## Entries shown
Content starts

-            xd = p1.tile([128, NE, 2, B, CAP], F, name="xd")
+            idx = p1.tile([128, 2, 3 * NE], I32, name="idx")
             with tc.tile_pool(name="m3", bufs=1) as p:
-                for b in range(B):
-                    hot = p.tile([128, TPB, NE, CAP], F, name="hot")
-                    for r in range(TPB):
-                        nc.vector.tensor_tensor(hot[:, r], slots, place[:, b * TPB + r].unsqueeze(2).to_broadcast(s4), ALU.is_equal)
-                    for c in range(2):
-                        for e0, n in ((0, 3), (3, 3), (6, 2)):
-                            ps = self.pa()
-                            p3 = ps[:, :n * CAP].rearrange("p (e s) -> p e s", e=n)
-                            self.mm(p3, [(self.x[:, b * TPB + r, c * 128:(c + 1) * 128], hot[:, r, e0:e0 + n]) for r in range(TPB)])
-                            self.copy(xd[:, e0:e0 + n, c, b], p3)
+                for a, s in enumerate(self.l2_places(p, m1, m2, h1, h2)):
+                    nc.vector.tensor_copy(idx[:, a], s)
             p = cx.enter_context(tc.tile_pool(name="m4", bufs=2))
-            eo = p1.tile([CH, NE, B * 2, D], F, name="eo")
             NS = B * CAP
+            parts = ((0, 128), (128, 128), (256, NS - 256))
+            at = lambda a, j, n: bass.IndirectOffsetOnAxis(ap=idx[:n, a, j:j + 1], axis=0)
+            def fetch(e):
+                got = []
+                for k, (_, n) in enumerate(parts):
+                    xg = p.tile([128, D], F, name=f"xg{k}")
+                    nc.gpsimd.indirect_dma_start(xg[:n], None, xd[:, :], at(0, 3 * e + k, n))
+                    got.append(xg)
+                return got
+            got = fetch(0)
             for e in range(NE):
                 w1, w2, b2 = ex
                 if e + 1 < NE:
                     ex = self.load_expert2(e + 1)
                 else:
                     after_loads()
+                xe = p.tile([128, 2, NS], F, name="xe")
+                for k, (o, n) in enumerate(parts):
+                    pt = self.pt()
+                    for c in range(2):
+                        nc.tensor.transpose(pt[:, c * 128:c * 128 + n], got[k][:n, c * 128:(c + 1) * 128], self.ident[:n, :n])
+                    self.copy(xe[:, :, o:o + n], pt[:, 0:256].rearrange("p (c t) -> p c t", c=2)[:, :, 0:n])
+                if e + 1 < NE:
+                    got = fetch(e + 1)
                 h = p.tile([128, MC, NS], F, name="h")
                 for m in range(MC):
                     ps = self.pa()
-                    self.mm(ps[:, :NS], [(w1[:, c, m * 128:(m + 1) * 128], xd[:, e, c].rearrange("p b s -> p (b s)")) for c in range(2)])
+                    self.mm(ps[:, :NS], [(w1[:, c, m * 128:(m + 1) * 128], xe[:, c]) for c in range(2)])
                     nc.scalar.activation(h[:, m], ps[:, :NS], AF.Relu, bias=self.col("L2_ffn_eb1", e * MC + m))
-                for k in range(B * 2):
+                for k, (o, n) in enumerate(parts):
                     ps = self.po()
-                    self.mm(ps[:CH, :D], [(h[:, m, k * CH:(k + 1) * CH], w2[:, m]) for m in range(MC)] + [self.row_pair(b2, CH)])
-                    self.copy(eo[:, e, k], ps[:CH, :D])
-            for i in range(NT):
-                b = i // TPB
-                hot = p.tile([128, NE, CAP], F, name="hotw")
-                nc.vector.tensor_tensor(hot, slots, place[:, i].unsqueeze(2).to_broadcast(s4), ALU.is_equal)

Content ends
Content starts

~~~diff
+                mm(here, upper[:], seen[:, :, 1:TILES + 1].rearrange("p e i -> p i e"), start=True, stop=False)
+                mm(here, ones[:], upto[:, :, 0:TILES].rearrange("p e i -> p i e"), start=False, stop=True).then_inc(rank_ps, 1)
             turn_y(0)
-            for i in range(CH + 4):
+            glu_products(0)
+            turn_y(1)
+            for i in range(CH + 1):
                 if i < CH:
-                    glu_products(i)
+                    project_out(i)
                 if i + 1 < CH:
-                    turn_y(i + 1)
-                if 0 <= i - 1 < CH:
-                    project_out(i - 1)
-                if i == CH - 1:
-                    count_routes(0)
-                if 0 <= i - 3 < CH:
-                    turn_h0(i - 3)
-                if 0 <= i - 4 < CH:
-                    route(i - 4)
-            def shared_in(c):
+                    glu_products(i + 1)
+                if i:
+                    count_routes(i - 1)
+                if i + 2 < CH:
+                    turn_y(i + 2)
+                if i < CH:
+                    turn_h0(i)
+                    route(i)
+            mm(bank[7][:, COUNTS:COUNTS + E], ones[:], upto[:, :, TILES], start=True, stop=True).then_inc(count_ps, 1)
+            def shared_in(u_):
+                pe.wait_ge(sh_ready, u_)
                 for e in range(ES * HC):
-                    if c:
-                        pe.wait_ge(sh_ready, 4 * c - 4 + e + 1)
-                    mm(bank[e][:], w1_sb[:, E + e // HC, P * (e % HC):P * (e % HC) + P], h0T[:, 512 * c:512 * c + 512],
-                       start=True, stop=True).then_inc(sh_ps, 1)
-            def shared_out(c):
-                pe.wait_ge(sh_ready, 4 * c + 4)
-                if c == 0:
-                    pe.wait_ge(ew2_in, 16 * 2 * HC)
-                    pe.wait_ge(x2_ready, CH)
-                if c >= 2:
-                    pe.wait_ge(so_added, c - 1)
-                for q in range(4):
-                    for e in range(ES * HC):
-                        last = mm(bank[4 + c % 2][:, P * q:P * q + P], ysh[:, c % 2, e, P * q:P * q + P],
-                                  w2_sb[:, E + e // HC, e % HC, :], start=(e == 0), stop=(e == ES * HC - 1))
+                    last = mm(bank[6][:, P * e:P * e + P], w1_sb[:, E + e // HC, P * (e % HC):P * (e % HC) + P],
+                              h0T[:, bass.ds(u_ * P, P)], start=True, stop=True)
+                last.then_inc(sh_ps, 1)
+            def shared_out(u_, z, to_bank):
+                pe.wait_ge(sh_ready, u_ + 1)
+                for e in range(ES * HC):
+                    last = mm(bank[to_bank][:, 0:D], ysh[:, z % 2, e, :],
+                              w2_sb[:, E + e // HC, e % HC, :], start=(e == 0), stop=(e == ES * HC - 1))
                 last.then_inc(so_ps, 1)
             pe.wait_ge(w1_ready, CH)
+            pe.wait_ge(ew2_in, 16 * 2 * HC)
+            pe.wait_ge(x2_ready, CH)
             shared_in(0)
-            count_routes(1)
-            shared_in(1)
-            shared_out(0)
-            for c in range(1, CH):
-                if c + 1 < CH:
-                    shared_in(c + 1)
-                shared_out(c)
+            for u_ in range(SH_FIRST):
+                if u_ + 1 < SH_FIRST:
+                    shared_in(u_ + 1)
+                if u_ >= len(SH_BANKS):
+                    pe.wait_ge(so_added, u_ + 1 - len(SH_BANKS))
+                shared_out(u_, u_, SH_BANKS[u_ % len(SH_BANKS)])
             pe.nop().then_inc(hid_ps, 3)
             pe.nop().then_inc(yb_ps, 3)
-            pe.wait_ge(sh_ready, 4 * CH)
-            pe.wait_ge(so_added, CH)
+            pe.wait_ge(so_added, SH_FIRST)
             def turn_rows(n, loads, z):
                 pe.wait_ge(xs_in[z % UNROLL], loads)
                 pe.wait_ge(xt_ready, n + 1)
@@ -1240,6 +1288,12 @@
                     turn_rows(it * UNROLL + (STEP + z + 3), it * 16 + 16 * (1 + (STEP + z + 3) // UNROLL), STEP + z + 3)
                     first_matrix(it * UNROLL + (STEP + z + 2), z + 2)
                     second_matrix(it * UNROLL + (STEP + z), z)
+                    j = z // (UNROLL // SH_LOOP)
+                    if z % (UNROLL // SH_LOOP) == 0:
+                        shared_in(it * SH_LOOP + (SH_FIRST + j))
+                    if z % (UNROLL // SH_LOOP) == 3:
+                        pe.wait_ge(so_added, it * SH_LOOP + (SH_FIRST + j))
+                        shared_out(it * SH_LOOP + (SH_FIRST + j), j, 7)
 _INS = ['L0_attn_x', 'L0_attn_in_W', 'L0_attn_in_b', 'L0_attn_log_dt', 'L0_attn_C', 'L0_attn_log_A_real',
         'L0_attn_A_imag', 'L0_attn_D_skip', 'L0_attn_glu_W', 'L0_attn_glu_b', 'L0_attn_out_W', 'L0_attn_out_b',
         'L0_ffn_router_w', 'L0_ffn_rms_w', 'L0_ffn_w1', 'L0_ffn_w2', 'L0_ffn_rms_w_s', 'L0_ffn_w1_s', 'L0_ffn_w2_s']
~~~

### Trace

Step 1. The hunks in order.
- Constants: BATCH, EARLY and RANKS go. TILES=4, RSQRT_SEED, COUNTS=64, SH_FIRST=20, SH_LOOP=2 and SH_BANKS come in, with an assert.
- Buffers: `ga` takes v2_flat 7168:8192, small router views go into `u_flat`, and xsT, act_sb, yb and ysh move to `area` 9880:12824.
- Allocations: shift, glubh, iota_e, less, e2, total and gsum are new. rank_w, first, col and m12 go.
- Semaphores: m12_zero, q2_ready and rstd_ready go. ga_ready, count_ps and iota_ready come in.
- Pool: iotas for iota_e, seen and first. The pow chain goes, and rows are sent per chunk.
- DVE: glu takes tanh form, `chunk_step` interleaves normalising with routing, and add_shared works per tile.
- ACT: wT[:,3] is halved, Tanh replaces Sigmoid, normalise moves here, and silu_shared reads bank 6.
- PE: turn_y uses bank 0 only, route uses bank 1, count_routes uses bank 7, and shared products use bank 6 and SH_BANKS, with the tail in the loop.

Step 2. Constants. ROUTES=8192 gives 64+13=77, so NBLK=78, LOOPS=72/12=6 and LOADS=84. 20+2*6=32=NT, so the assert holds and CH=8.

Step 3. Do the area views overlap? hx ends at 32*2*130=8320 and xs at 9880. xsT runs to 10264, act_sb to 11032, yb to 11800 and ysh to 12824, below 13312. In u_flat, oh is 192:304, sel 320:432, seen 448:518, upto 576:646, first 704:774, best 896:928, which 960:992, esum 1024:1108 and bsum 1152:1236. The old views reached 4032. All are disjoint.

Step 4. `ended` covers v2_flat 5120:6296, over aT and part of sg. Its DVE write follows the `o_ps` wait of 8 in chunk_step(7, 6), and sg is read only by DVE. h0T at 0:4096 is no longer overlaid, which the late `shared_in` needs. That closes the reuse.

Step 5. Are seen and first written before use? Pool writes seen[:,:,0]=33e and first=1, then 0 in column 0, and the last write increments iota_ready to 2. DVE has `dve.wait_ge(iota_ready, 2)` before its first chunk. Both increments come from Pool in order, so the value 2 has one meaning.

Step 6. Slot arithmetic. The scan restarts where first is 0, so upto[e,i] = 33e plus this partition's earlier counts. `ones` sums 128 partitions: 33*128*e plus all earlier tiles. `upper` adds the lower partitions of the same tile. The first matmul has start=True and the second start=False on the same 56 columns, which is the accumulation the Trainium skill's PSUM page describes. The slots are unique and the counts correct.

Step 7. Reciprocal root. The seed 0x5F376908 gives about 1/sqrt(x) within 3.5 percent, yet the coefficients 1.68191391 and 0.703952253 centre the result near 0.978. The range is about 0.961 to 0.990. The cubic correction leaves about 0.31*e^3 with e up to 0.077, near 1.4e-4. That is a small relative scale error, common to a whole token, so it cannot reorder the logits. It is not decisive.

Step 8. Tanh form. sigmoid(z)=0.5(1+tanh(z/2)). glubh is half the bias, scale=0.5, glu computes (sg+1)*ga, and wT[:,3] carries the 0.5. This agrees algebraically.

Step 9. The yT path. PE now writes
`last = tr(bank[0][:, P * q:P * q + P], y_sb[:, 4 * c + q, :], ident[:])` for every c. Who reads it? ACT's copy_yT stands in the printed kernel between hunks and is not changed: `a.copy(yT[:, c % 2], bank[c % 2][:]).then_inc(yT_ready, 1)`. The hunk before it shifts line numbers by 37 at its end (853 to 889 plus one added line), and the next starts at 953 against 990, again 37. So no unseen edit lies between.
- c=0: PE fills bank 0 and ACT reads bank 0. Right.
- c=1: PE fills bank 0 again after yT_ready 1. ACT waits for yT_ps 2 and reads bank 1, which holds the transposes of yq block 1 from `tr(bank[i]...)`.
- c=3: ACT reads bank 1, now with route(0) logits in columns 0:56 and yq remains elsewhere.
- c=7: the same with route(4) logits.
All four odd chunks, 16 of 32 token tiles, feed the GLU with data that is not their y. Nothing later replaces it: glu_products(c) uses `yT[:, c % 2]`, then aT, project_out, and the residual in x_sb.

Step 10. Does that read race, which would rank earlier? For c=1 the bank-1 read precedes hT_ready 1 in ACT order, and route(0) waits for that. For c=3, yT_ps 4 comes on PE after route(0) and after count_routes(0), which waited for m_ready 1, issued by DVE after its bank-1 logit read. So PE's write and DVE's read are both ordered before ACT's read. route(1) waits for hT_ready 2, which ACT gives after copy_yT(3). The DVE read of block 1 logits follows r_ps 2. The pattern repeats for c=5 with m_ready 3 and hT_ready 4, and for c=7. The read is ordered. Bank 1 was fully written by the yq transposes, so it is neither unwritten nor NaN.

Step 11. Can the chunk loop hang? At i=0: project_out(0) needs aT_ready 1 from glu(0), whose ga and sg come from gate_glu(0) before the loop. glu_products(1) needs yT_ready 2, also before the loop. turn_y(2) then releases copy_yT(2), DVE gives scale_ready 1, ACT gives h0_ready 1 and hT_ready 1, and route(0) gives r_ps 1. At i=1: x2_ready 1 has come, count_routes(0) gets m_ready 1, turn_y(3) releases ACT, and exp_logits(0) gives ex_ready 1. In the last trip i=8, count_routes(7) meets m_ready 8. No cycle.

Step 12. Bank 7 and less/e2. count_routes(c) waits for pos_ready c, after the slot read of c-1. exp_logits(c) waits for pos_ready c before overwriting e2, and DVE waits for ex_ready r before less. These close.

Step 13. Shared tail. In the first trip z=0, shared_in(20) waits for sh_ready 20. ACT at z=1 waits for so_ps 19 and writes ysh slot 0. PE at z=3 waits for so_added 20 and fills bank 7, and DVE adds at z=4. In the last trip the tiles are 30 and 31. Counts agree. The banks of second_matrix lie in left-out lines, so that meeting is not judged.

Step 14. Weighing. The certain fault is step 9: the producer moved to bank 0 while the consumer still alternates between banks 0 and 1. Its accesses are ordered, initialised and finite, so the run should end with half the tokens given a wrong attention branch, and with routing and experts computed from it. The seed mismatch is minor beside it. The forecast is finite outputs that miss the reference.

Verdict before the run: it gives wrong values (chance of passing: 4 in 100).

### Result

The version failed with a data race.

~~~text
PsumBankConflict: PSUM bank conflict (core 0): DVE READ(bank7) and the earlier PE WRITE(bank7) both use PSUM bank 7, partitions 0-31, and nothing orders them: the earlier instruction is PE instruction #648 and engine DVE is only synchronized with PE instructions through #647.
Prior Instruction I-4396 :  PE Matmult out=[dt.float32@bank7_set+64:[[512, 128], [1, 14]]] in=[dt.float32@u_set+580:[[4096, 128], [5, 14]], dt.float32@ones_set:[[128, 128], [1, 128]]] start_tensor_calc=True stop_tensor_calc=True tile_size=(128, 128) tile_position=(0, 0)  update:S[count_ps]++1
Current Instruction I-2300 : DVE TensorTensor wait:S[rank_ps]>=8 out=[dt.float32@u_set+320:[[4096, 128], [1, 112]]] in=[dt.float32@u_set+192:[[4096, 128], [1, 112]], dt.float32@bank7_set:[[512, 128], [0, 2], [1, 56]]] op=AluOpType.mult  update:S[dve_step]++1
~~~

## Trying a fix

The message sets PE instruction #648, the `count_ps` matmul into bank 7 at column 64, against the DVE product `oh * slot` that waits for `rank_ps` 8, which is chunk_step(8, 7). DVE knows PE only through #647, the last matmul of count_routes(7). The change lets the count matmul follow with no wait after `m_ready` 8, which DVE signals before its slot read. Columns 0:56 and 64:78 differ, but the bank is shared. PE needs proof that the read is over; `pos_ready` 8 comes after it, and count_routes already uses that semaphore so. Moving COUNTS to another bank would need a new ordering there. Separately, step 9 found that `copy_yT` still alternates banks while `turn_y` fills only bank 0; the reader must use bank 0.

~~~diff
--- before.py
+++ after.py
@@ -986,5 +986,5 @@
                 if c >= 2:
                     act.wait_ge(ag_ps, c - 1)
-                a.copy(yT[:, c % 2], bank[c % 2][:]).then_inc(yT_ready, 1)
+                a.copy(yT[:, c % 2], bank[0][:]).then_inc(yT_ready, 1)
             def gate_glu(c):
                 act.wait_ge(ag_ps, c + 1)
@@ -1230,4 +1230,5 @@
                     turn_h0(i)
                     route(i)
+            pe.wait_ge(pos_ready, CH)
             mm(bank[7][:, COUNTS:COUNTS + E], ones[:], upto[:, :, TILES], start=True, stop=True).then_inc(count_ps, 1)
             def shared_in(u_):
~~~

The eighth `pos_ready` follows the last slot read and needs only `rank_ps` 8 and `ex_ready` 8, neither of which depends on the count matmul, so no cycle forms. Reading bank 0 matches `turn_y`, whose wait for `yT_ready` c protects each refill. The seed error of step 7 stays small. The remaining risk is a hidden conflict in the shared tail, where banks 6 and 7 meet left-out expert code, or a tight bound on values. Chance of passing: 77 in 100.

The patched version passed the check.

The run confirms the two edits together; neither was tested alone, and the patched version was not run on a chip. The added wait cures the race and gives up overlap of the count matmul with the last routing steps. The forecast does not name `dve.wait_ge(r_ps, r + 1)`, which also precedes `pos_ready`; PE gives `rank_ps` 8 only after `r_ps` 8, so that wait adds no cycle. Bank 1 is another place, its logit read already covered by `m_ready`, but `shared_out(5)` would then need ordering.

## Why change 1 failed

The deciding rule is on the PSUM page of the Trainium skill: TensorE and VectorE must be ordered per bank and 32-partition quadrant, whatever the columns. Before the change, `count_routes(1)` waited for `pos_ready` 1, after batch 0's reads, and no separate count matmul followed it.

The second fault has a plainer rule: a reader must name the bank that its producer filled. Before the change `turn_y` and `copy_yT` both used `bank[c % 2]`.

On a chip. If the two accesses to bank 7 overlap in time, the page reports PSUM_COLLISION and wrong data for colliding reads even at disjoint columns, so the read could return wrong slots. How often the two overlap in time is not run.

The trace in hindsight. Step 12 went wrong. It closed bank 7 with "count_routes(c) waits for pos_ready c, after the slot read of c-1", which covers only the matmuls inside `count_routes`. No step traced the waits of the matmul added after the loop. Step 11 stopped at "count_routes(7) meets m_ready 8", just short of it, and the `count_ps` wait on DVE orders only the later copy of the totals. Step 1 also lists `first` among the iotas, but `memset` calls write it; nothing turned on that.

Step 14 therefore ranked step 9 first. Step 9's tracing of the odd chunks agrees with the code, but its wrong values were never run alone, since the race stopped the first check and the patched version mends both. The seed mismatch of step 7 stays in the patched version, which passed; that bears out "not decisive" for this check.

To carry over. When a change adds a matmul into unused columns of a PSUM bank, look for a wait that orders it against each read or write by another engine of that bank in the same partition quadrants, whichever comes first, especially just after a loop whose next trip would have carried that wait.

Content ends

## Exercise directions
Return, in full, every line of these entries that holds "partitions".

## Response to the task
Step 6. Slot arithmetic. The scan restarts where first is 0, so upto[e,i] = 33e plus this partition's earlier counts. `ones` sums 128 partitions: 33*128*e plus all earlier tiles. `upper` adds the lower partitions of the same tile. The first matmul has start=True and the second start=False on the same 56 columns, which is the accumulation the Trainium skill's PSUM page describes. The slots are unique and the counts correct.
PsumBankConflict: PSUM bank conflict (core 0): DVE READ(bank7) and the earlier PE WRITE(bank7) both use PSUM bank 7, partitions 0-31, and nothing orders them: the earlier instruction is PE instruction #648 and engine DVE is only synchronized with PE instructions through #647.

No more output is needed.